= THE PROBLEM =
All lines in the material with the string "rearrange" should be listed.

-- DATA EXTRACTS follows --

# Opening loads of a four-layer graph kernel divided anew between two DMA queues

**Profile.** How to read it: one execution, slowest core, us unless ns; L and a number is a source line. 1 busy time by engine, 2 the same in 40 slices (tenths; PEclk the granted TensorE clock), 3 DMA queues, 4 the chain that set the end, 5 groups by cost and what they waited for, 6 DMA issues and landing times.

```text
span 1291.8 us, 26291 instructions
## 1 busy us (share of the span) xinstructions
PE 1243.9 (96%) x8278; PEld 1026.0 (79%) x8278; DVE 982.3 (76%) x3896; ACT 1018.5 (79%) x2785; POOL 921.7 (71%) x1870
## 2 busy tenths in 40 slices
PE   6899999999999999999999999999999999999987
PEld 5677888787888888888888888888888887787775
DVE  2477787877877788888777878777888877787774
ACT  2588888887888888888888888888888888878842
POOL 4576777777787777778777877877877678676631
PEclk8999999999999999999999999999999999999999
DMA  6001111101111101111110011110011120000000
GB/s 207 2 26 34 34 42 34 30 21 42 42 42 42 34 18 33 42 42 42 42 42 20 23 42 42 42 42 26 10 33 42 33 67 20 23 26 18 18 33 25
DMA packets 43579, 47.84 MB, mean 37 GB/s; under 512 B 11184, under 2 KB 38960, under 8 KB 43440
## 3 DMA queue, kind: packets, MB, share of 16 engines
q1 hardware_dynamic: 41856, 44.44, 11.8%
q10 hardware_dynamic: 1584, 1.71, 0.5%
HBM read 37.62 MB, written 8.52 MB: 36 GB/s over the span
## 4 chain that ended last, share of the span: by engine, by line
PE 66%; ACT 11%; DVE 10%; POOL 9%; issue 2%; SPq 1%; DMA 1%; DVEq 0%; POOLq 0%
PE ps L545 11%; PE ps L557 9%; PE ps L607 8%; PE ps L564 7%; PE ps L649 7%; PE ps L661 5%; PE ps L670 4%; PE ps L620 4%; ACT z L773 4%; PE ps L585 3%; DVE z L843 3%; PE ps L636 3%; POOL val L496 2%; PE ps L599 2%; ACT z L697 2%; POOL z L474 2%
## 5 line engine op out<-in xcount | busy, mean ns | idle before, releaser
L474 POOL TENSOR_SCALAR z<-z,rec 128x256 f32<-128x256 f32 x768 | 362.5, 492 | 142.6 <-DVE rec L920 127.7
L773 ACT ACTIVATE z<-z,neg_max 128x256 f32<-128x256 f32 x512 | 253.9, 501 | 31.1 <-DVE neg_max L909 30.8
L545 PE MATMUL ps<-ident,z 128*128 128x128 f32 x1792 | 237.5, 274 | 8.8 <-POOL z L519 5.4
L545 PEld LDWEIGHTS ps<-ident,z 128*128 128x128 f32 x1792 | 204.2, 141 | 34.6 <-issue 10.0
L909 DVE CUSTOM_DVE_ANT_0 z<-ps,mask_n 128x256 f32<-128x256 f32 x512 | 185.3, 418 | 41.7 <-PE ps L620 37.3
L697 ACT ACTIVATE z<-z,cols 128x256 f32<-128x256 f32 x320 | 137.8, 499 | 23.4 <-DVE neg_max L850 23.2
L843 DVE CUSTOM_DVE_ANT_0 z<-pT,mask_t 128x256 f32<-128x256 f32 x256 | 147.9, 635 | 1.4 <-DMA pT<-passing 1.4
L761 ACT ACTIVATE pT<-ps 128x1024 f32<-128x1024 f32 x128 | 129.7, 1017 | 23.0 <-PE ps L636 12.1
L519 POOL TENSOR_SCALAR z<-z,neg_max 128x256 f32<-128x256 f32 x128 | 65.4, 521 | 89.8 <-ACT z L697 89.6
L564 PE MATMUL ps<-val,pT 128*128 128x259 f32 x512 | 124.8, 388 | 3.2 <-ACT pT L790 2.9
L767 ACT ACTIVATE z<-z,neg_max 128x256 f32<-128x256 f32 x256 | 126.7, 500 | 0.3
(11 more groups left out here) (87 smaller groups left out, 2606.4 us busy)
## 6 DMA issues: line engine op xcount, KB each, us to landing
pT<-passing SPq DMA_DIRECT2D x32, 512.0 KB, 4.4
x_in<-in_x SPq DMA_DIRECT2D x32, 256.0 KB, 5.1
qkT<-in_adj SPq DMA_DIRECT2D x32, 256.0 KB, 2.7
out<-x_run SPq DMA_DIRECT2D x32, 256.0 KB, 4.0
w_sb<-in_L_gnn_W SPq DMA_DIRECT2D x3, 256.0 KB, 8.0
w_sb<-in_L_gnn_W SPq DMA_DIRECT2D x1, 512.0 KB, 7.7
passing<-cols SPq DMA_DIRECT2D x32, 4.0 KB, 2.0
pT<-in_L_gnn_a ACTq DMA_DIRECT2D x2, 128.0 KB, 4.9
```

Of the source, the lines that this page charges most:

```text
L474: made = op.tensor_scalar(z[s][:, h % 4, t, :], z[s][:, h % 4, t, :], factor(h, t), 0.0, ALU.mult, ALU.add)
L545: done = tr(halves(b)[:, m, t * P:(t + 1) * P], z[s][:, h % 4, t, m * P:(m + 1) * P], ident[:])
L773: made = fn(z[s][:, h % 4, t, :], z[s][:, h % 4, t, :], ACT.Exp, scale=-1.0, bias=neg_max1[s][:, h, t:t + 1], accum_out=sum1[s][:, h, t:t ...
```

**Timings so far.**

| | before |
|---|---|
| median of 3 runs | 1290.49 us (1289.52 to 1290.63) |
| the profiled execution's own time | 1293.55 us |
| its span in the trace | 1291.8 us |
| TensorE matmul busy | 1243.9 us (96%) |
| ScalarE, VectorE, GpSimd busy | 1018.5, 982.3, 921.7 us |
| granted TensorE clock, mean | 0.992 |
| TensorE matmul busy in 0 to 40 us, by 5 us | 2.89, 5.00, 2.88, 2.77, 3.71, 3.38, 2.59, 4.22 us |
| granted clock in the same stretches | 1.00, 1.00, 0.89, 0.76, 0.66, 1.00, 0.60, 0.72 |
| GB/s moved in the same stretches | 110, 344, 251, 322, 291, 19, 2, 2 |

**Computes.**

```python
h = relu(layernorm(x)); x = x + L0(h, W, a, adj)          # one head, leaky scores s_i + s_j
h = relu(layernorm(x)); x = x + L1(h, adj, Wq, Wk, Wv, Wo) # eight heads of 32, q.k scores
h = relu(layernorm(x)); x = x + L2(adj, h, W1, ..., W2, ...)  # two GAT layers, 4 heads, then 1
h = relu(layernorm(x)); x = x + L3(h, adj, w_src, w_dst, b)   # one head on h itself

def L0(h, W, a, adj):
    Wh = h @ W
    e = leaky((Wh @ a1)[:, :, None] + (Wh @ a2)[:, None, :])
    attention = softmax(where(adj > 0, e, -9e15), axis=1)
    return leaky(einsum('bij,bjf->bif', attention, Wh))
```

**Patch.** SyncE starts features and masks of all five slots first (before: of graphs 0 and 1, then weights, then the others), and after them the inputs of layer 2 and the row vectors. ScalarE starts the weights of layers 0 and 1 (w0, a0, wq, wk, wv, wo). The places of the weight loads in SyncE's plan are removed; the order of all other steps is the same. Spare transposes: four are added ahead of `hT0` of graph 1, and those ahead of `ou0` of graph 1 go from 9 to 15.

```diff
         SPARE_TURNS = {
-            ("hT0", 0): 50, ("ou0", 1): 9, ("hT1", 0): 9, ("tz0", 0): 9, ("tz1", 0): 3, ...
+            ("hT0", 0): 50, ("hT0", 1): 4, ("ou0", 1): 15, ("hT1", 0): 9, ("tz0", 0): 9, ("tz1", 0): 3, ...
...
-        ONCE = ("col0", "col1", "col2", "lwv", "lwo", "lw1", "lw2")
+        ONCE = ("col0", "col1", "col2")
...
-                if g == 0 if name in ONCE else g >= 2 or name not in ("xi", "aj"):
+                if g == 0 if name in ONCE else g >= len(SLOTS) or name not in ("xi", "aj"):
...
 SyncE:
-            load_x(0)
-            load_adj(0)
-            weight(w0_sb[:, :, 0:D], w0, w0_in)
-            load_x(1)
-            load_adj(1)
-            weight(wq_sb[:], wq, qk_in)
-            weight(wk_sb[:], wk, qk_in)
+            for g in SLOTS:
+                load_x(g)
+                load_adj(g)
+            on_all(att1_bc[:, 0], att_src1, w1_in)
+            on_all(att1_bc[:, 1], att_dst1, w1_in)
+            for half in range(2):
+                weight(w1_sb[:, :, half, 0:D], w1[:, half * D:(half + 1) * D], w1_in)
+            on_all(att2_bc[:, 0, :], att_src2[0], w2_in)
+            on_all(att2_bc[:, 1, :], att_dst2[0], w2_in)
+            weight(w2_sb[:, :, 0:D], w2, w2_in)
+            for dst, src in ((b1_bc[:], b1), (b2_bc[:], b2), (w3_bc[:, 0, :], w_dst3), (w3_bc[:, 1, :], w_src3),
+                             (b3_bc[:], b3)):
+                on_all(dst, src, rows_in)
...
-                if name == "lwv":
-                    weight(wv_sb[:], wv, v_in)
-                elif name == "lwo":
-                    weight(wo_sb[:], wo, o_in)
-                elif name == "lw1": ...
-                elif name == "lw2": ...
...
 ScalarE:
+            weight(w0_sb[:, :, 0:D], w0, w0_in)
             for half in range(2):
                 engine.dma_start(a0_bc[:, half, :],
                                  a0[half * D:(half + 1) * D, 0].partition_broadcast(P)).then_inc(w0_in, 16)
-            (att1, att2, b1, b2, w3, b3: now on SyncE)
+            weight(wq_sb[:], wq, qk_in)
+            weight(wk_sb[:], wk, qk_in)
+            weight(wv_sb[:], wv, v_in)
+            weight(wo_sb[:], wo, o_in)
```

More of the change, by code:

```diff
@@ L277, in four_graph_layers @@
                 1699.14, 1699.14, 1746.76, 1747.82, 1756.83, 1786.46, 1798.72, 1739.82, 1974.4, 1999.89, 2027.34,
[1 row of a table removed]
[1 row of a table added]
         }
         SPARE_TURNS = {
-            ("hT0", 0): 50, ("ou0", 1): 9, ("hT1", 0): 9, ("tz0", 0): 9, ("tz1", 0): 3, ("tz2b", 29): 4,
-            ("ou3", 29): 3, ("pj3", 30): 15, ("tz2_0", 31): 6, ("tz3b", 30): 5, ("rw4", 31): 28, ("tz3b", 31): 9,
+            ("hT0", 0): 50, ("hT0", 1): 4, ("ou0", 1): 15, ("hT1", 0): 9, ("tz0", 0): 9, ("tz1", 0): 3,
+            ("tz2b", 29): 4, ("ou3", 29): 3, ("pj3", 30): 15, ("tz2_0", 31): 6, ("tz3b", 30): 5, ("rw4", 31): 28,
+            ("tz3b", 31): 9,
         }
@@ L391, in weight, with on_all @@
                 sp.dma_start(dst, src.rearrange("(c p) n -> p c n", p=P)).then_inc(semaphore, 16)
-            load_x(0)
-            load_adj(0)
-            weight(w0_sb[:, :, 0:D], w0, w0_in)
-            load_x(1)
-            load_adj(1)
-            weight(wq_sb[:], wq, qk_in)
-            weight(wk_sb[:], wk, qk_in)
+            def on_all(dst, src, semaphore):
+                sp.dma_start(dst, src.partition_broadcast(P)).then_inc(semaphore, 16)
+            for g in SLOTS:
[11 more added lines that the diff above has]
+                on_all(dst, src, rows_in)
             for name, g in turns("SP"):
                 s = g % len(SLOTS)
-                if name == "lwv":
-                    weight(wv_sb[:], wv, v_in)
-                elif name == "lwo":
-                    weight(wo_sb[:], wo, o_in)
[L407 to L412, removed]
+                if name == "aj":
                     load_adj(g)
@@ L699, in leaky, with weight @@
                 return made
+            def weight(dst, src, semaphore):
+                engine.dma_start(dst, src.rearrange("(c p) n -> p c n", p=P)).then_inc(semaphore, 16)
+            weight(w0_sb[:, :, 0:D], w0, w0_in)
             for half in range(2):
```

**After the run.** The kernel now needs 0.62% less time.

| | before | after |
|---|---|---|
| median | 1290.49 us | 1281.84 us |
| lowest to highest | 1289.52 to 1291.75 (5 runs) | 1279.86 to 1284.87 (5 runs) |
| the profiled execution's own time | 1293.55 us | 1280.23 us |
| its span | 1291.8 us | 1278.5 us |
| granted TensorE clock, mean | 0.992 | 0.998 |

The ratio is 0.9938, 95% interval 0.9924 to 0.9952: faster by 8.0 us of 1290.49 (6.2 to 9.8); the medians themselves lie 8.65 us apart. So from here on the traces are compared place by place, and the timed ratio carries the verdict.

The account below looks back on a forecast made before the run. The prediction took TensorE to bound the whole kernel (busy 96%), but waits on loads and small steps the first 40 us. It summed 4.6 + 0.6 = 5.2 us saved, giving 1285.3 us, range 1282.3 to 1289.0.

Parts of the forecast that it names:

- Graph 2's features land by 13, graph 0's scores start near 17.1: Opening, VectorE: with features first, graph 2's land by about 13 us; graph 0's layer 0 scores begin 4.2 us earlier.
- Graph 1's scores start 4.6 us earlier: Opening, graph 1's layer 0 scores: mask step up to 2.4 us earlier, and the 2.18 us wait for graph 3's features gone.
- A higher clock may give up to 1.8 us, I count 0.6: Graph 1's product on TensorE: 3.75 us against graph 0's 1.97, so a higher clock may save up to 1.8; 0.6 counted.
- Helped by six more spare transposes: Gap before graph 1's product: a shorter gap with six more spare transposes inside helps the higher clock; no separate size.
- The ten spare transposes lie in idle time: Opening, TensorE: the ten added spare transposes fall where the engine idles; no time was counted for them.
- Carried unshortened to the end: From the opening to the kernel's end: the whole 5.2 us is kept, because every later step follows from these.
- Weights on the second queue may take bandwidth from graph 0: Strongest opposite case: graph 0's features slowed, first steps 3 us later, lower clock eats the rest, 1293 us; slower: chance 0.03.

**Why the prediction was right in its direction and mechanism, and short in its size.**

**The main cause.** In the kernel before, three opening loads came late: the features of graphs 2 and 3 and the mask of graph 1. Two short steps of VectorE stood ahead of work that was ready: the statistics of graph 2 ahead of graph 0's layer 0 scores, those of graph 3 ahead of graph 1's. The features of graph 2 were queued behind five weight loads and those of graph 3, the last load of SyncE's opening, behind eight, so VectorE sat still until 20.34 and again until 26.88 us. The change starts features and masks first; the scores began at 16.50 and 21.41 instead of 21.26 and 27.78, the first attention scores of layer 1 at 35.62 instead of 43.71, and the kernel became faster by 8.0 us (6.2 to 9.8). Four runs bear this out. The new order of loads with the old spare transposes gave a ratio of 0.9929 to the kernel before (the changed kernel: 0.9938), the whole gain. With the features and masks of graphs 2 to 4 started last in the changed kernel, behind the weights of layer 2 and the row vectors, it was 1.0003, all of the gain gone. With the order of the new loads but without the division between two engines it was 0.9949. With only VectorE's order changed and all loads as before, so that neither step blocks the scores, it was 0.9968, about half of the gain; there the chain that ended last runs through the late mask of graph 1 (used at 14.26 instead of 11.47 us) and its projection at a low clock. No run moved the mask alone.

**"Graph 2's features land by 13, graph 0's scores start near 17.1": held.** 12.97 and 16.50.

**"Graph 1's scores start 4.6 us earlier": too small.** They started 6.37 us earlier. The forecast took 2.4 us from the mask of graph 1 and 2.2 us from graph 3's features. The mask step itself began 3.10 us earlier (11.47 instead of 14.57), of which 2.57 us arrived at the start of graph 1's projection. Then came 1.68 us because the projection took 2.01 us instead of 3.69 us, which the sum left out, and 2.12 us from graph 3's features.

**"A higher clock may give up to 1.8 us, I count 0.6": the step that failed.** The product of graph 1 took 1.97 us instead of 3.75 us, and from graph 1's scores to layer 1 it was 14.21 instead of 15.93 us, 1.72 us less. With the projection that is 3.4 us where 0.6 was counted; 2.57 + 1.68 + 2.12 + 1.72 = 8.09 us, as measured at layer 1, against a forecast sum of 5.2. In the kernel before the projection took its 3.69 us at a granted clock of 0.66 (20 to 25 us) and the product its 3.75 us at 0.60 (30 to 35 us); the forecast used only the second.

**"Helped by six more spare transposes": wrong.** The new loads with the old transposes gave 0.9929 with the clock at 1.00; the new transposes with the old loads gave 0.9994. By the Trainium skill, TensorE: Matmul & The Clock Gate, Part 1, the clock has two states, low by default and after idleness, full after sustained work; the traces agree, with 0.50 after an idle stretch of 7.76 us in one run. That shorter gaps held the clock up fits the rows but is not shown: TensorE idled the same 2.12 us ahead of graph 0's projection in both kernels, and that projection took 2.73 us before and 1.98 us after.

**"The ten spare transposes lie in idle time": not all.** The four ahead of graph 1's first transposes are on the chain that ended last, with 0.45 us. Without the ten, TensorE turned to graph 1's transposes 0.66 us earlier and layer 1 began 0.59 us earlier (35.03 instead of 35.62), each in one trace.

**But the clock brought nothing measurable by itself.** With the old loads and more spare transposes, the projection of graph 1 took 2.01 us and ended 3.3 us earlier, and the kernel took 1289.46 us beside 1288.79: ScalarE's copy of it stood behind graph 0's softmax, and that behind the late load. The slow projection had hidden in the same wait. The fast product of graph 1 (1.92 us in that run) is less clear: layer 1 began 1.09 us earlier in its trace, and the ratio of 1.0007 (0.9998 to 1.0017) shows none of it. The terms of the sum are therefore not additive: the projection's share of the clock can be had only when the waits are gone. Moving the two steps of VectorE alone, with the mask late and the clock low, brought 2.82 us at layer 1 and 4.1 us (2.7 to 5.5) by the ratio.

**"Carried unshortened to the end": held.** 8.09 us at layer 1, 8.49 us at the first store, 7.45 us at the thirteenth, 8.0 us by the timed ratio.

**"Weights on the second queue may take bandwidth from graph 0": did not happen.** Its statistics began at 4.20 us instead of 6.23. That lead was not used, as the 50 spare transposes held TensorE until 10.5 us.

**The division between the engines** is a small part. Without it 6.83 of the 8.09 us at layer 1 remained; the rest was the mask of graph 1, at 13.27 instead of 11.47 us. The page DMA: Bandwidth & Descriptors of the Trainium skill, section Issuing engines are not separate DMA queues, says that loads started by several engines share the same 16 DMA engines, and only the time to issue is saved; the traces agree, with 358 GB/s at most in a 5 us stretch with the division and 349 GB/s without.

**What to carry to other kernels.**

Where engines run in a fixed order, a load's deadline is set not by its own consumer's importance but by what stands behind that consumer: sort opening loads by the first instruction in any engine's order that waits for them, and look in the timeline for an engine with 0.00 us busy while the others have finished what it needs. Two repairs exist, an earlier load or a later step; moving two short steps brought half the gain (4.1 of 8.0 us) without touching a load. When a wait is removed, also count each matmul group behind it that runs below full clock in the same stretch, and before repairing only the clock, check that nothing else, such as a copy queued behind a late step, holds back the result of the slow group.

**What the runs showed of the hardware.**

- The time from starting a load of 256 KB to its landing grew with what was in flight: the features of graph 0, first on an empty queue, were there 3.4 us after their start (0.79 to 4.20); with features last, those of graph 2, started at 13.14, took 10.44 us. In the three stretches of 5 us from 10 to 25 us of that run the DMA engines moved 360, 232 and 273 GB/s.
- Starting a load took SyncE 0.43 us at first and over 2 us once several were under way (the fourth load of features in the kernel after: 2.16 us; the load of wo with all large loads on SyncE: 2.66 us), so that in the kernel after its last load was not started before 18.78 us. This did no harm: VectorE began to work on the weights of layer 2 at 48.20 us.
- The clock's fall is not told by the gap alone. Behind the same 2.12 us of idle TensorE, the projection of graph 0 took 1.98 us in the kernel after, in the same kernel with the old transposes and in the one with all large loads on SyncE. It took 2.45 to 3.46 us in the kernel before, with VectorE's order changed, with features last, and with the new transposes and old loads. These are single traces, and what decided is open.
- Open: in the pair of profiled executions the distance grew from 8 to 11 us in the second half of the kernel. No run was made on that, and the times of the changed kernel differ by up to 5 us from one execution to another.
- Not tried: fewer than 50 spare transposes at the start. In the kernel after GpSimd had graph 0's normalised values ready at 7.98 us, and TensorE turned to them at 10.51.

-- DATA EXTRACTS concluded --

= SOLVED PROBLEM =
                 sp.dma_start(dst, src.rearrange("(c p) n -> p c n", p=P)).then_inc(semaphore, 16)
+                engine.dma_start(dst, src.rearrange("(c p) n -> p c n", p=P)).then_inc(semaphore, 16)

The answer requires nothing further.